# [Required action]
Your answer should be the lines below from the one holding "runs one sequence" through the one holding "2. Who writes", copied exactly and with nothing else.
(Recorded data)
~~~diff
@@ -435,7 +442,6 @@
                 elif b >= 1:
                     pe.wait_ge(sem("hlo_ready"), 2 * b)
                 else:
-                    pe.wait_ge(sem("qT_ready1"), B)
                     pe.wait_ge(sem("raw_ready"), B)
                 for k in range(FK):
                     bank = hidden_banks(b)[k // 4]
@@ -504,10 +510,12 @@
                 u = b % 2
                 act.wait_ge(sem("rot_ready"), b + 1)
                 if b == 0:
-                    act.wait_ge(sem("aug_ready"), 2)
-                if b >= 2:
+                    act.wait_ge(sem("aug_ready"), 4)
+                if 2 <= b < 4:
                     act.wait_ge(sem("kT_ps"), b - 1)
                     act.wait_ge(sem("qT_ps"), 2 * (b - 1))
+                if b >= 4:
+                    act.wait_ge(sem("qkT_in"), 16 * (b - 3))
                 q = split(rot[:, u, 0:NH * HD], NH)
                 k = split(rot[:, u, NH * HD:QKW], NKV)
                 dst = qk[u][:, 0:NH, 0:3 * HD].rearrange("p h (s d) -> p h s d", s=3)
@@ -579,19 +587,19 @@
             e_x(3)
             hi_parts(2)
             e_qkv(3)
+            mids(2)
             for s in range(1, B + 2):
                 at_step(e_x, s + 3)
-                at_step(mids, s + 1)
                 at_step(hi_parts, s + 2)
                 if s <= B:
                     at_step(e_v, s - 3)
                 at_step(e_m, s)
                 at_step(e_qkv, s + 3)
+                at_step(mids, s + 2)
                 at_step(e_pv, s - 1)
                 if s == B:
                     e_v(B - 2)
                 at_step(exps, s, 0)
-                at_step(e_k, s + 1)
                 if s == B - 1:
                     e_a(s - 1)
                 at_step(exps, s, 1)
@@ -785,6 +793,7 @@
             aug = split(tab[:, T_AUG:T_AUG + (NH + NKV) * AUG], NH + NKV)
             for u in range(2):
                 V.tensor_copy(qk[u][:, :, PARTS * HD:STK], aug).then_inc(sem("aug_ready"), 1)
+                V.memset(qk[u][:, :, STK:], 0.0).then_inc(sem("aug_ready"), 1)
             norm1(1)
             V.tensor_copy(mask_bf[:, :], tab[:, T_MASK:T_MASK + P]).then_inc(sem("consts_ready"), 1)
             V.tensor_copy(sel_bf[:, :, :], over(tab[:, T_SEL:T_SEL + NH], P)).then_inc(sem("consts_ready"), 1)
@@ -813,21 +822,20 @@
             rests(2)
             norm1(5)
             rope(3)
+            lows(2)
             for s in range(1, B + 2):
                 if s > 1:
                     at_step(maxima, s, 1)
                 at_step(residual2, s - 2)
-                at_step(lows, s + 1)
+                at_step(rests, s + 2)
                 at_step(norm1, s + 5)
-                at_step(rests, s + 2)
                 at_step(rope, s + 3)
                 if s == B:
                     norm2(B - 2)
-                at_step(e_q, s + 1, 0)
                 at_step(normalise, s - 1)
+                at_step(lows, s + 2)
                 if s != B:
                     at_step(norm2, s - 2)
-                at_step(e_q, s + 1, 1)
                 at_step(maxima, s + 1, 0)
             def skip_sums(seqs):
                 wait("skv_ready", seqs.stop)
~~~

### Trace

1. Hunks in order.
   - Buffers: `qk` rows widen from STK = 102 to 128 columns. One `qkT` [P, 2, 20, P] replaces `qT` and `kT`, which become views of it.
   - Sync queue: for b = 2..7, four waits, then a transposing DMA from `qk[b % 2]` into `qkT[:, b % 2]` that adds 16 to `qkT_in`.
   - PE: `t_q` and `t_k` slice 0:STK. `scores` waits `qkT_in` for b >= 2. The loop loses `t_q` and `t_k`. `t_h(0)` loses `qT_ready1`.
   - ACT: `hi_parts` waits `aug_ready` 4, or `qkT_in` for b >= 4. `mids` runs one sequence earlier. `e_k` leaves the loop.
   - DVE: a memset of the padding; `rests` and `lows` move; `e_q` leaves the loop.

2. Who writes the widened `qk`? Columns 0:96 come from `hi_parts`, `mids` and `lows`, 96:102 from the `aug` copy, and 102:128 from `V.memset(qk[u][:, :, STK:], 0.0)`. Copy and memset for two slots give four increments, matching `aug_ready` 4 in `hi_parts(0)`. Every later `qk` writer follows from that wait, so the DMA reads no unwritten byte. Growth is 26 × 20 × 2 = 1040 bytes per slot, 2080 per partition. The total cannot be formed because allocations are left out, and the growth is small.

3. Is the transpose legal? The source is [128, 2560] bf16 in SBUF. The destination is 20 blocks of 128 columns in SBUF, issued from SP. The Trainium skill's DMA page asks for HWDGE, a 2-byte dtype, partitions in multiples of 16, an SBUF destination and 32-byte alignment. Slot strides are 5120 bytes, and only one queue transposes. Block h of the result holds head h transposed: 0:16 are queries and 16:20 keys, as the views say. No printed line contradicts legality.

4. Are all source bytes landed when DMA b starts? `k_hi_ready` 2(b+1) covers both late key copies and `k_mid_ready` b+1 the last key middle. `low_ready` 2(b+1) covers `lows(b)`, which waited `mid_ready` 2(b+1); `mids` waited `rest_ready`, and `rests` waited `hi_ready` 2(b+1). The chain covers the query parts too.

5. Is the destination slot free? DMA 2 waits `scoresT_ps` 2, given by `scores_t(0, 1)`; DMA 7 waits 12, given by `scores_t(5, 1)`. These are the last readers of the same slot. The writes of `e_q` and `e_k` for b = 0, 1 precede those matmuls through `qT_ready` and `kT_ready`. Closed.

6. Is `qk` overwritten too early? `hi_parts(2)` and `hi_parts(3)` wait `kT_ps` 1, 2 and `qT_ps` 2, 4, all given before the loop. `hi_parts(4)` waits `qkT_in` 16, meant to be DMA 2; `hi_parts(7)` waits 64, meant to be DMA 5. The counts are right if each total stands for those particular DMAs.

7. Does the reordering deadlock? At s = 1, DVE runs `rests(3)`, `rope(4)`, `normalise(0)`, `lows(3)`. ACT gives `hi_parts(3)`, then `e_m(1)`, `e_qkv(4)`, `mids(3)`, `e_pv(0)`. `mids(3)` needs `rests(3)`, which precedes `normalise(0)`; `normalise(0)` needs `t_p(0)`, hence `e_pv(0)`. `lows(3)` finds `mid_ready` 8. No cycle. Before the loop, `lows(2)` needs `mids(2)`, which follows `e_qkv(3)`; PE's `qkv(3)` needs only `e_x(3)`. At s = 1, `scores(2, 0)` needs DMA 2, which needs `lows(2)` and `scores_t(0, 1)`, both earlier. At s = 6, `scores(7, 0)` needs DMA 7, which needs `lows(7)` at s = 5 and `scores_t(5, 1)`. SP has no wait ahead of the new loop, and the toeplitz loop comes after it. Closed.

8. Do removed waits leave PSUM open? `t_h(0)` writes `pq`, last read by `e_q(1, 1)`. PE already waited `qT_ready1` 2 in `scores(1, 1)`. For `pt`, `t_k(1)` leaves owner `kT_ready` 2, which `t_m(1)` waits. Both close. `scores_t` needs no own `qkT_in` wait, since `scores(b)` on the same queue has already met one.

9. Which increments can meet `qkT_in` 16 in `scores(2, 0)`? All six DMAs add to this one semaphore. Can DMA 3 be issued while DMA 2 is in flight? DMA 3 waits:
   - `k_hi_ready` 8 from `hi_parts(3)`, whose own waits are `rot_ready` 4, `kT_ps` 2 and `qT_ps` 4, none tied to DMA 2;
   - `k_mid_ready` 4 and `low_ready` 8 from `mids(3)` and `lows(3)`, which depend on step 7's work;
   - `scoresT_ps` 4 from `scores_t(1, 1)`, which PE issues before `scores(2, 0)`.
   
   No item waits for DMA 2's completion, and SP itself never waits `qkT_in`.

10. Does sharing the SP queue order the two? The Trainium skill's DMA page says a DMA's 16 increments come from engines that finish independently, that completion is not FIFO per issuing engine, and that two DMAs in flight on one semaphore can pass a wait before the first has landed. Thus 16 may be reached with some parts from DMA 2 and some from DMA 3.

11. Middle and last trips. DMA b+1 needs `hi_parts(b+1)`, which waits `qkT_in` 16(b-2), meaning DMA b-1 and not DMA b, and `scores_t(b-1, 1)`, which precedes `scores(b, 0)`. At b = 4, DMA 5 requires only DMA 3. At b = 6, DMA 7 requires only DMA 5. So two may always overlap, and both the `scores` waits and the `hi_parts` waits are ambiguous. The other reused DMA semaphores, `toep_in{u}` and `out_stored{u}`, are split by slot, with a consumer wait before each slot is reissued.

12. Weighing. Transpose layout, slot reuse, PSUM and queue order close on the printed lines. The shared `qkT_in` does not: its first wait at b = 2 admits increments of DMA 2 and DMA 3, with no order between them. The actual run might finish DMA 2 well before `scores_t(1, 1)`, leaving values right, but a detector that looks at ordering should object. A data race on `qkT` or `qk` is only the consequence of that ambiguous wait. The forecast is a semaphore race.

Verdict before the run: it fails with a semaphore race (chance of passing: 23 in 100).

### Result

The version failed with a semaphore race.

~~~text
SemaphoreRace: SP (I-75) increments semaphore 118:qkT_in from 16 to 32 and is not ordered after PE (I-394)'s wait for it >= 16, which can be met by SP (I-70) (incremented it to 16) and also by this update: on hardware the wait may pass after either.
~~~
(End Recorded data)
# [Answer to this exercise]
   - ACT: `hi_parts` waits `aug_ready` 4, or `qkT_in` for b >= 4. `mids` runs one sequence earlier. `e_k` leaves the loop.
   - DVE: a memset of the padding; `rests` and `lows` move; `e_q` leaves the loop.

2. Who writes the widened `qk`? Columns 0:96 come from `hi_parts`, `mids` and `lows`, 96:102 from the `aug` copy, and 102:128 from `V.memset(qk[u][:, :, STK:], 0.0)`. Copy and memset for two slots give four increments, matching `aug_ready` 4 in `hi_parts(0)`. Every later `qk` writer follows from that wait, so the DMA reads no unwritten byte. Growth is 26 × 20 × 2 = 1040 bytes per slot, 2080 per partition. The total cannot be formed because allocations are left out, and the growth is small.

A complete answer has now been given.